Former unified super-middleweight world champion, Carl Froch, has revisited his favourite boxing moment – the highlight reel knockout of George Groves in front of 80,000 fans at Wembley, of course.
Froch was a guest on The George Groves Boxing Club podcast, something that would have been unimaginable years ago due to an intense dislike between the two Brits that will go down as one of the greatest domestic rivalries in the sport.
Despite all of that being in the past now and the two getting on well in retirement, ‘The Cobra’ didn’t miss his chance to discuss the knockout punch. In a clip that’s doing the rounds on Twitter, he explained it methodically and in surprisingly precise medical detail as Groves watched on.
“That shot, that I knocked you out with, in front of 80,000 at Wembley, when I landed on the mandible section of the cranium, rendering you unconscious momentarily, it came from nowhere.
It’s not like I thought, ‘I’m going to throw a check hook right hand and flatten him here’, it was just like a little-feint and then I’ll try that, and it just connected. It couldn’t have landed any more perfect.
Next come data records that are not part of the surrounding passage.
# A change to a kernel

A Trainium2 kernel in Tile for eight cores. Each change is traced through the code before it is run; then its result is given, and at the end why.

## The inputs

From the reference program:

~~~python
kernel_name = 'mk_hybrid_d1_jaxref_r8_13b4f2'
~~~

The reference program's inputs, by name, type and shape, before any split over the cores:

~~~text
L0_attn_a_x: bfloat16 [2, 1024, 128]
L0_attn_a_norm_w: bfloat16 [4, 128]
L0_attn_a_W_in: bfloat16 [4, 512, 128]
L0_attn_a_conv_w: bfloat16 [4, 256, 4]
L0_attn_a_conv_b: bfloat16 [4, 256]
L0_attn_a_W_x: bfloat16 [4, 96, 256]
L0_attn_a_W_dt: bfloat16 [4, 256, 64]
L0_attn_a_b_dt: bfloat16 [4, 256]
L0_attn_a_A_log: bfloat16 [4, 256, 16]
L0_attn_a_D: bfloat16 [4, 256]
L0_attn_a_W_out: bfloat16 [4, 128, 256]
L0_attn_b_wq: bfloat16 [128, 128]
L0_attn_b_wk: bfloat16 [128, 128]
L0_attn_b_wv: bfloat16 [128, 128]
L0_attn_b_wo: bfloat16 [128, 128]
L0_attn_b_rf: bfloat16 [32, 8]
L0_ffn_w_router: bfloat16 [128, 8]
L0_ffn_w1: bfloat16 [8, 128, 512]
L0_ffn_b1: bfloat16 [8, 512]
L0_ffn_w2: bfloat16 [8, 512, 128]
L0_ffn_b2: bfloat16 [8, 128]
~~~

It was a punch from the Gods – I couldn’t have landed it any harder.”
It’s no surprise that Froch remembers the moment clearly given that it was the last punch he threw in a professional bout. Following the knockout win, ‘The Cobra’ went on to retire whilst Groves fought on for four more years with wins over Martin Murray and Chris Eubank Jr still to come.
Both men – rivalry aside – will go down in British boxing history as legends of the game. It was refreshing to see two British legends able to sit around a table and have a meaningful talk without feeing the need to ‘have a little pull and a push’.